On the Organizational Dynamics of the Genetic CodeZhang, Zhang; Yu, Jun (Elsevier BV, 2011-06-07)The organization of the canonical genetic code needs to be thoroughly illuminated. Here we reorder the four nucleotides—adenine, thymine, guanine and cytosine—according to their emergence in evolution, and apply the organizational rules to devising an algebraic representation for the canonical genetic code. Under a framework of the devised code, we quantify codon and amino acid usages from a large collection of 917 prokaryotic genome sequences, and associate the usages with its intrinsic structure and classification schemes as well as amino acid physicochemical properties. Our results show that the algebraic representation of the code is structurally equivalent to a content-centric organization of the code and that codon and amino acid usages under different classification schemes were correlated closely with GC content, implying a set of rules governing composition dynamics across a wide variety of prokaryotic genome sequences.
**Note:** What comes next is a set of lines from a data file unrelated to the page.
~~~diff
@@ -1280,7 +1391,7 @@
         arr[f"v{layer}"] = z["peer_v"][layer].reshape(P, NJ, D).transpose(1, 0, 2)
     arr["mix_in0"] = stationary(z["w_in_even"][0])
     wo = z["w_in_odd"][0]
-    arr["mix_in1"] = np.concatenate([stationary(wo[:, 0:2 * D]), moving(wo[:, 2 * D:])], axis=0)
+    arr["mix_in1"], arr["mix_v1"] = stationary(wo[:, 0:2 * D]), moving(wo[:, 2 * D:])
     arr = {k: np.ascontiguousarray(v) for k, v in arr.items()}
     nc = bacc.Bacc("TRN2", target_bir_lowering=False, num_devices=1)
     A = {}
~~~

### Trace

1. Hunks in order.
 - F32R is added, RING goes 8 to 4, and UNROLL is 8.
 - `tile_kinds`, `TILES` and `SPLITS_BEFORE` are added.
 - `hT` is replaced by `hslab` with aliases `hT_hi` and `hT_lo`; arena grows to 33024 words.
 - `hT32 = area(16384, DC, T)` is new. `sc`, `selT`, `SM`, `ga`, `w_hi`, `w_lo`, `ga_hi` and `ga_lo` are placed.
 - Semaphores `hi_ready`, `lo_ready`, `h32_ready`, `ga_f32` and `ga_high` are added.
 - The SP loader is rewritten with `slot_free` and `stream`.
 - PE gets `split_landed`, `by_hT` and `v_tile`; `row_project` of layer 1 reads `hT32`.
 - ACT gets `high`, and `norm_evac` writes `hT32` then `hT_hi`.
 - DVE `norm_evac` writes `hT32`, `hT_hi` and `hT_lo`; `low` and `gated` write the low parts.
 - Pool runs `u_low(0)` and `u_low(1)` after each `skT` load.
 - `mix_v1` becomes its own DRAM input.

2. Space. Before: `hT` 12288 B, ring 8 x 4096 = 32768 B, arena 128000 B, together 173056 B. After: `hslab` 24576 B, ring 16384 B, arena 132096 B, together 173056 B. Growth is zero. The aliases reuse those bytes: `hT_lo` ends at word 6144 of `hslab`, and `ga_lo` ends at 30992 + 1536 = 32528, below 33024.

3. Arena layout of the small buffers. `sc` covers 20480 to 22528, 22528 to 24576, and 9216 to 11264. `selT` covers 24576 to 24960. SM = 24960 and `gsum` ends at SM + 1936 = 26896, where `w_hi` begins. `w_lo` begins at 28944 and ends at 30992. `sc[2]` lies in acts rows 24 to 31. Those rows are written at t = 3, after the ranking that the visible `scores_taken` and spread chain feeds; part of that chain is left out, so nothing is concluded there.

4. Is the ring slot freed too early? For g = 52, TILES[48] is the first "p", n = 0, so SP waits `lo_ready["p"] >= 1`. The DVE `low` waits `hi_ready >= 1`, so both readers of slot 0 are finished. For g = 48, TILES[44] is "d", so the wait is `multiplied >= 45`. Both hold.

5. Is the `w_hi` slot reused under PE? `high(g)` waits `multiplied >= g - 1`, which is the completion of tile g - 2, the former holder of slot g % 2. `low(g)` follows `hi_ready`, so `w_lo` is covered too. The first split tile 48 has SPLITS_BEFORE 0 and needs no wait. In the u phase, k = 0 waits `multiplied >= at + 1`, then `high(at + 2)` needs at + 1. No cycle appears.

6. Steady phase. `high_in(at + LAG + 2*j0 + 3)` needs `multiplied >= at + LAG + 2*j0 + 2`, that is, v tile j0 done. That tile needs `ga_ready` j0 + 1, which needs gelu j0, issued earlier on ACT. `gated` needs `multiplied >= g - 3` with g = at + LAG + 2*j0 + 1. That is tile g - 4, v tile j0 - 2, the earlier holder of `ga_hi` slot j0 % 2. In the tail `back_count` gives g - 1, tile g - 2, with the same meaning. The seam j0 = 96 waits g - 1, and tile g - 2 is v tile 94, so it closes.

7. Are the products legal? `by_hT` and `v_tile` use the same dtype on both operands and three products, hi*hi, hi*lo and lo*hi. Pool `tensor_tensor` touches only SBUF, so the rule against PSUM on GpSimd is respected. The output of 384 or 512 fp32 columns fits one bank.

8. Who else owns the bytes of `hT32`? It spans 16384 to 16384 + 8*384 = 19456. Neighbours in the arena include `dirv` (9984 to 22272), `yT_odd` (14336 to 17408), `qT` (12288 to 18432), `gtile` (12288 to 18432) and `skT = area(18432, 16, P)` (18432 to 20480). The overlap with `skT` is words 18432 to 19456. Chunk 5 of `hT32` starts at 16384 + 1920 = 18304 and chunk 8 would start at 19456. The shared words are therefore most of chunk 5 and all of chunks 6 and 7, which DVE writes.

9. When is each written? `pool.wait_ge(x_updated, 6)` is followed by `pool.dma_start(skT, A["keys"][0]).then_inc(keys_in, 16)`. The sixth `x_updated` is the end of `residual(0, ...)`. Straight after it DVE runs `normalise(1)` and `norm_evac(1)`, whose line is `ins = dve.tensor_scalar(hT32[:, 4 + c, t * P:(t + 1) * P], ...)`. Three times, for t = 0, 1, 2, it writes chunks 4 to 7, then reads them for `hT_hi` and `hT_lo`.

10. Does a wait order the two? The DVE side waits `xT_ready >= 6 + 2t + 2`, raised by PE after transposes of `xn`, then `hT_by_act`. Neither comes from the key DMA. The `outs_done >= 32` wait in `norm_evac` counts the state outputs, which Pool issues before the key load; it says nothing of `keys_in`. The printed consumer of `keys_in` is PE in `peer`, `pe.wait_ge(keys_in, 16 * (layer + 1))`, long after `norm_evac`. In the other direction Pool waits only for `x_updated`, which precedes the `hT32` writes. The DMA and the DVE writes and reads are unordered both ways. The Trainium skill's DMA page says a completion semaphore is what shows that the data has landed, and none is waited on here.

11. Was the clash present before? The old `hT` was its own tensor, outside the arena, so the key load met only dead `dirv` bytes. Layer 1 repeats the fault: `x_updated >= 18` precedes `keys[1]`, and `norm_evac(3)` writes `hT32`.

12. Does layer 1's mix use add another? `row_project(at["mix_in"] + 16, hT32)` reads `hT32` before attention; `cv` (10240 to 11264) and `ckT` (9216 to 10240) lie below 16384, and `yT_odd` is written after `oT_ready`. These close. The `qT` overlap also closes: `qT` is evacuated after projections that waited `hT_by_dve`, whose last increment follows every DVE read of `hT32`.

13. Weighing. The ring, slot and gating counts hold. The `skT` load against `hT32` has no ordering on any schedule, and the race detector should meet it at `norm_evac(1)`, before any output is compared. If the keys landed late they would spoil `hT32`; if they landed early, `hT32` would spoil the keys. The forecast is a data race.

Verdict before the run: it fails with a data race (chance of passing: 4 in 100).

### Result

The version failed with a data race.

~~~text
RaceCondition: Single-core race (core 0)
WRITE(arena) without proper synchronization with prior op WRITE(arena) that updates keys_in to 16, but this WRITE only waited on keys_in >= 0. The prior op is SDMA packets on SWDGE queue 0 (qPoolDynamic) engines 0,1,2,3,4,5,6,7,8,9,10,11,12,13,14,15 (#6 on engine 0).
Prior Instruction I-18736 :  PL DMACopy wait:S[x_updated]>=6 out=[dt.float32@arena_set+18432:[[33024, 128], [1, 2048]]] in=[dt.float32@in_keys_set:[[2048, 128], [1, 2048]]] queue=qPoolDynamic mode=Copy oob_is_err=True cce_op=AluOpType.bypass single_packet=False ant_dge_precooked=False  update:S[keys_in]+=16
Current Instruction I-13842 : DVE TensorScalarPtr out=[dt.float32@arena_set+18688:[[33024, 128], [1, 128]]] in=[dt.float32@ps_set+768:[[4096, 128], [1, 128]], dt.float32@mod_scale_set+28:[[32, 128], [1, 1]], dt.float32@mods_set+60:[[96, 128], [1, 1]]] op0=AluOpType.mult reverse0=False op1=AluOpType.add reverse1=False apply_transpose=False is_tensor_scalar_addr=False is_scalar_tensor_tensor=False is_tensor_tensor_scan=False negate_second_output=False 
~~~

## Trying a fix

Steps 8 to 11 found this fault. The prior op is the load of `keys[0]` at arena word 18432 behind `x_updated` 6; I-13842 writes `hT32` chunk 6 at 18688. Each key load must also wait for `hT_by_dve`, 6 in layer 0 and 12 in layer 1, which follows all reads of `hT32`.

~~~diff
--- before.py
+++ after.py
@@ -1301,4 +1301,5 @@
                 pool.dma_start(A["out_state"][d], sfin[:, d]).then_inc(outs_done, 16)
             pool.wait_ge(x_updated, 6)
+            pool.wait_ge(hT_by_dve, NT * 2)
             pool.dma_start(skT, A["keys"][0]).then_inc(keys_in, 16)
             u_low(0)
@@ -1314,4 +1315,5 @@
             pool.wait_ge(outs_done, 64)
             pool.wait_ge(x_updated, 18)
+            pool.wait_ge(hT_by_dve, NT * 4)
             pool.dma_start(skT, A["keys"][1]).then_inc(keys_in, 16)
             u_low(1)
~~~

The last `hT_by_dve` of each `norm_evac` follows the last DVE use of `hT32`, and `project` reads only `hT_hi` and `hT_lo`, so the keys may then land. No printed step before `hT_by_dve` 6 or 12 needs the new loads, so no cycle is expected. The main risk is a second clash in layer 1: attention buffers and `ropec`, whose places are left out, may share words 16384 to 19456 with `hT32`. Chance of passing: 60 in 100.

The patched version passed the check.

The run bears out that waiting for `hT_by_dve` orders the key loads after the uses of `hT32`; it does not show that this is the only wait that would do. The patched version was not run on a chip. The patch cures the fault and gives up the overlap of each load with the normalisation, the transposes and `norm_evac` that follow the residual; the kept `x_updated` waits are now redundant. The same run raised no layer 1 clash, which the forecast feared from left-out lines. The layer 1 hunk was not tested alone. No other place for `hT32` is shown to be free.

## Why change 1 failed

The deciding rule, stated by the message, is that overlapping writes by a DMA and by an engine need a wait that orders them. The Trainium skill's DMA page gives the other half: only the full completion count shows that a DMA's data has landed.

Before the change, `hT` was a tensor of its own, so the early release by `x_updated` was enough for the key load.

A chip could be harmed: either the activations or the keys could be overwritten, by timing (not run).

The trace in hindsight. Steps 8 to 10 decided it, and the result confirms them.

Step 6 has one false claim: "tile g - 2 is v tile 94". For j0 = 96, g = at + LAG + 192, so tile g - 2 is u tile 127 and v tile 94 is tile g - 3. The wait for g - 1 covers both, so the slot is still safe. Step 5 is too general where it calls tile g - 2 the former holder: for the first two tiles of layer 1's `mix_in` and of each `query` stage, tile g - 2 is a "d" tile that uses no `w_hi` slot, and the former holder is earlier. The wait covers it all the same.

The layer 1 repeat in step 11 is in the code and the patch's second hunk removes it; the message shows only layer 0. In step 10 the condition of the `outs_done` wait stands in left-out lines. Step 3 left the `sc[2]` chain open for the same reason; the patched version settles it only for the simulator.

These results also indicate that codons and amino acids are not randomly allocated in the code, where the six-fold degenerate codons and their amino acids have important balancing roles for error minimization. Therefore, the content-centric code is of great usefulness in deciphering its hitherto unknown regularities as well as the dynamics of nucleotide, codon, and amino acid compositions.